Evaluating Different Approaches

The Phase One agreement sought to address trade imbalances through quantitative commitments while pursuing structural market-access reforms. Implementation experience revealed how external shocks, prior policy effects, and market fundamentals interact with negotiated targets. The 58 percent purchase rate provides one data point. Recent trade frameworks with the UK, the EU, Vietnam, Cambodia, and others offer additional insights into how these dynamics operate across different economic scales and institutional structures.

Market size differences create asymmetries that affect all bilateral trade relationships. These asymmetries are particularly pronounced when comparing the U.S. economy to smaller trading partners. Even in relationships with substantial economies like China or the EU, implementation challenges emerge when quantitative targets diverge significantly from underlying market fundamentals.

As North American partners prepare for the USMCA review, they face choices about which policy tools to emphasize. Quantitative commitments offer headline clarity but face implementation challenges that correlate with market-size differences. Rules-based approaches may generate less immediate visibility but provide frameworks that can function across changing conditions. The business community’s input during the consultation process can help inform negotiators’ evaluation of these trade-offs.
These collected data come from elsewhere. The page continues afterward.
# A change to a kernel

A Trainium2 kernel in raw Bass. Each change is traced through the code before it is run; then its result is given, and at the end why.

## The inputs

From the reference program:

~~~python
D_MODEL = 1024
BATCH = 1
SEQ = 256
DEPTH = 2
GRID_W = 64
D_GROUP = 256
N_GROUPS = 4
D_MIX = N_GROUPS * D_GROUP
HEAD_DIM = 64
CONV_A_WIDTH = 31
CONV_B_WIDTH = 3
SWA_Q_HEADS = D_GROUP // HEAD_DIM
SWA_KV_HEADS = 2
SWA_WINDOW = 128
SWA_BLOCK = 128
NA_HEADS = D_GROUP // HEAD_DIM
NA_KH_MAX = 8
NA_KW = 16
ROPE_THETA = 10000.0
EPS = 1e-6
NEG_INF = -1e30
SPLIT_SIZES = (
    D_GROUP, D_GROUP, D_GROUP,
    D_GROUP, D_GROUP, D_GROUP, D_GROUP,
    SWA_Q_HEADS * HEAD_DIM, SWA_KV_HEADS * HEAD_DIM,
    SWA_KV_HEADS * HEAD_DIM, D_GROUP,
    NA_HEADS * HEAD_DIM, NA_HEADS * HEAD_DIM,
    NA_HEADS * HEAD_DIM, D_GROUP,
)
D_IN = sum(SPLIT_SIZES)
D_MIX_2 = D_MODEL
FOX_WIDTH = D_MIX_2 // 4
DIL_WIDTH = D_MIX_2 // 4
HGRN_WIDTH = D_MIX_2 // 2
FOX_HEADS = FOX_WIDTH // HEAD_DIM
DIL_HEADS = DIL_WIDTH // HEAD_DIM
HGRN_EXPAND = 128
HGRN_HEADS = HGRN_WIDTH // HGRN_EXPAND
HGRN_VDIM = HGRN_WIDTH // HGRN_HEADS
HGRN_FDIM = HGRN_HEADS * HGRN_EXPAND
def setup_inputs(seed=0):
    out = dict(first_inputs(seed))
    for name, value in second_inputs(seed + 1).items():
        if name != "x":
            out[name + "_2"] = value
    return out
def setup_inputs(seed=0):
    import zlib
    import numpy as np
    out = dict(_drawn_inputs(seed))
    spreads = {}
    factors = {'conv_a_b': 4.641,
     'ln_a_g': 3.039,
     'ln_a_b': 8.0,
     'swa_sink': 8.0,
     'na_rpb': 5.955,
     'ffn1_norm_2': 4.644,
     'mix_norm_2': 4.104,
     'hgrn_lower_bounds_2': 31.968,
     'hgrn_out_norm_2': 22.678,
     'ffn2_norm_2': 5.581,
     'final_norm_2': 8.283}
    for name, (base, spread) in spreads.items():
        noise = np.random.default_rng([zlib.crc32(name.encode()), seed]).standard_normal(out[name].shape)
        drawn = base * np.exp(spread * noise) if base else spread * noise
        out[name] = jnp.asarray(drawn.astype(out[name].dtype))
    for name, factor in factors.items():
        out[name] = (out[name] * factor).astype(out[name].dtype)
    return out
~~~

Understanding these dynamics matters because North American supply chains depend on predictable operating conditions. Whether through purchase commitments, regulatory reforms, or alternative approaches, the 2026 review will shape investment decisions for years ahead. The Phase One experience and patterns visible in ongoing trade discussions offer relevant data for evaluation as all three countries consider their paths forward.

Dr. Daniel Covarrubias is Director of the Texas Center for Border Economic and Enterprise Development at the A.R. Sanchez, Jr. School of Business at Texas A&M International University, where his research focuses on cross-border trade policy, Logistechs innovation, AI, and exponential technologies, and North American economic integration.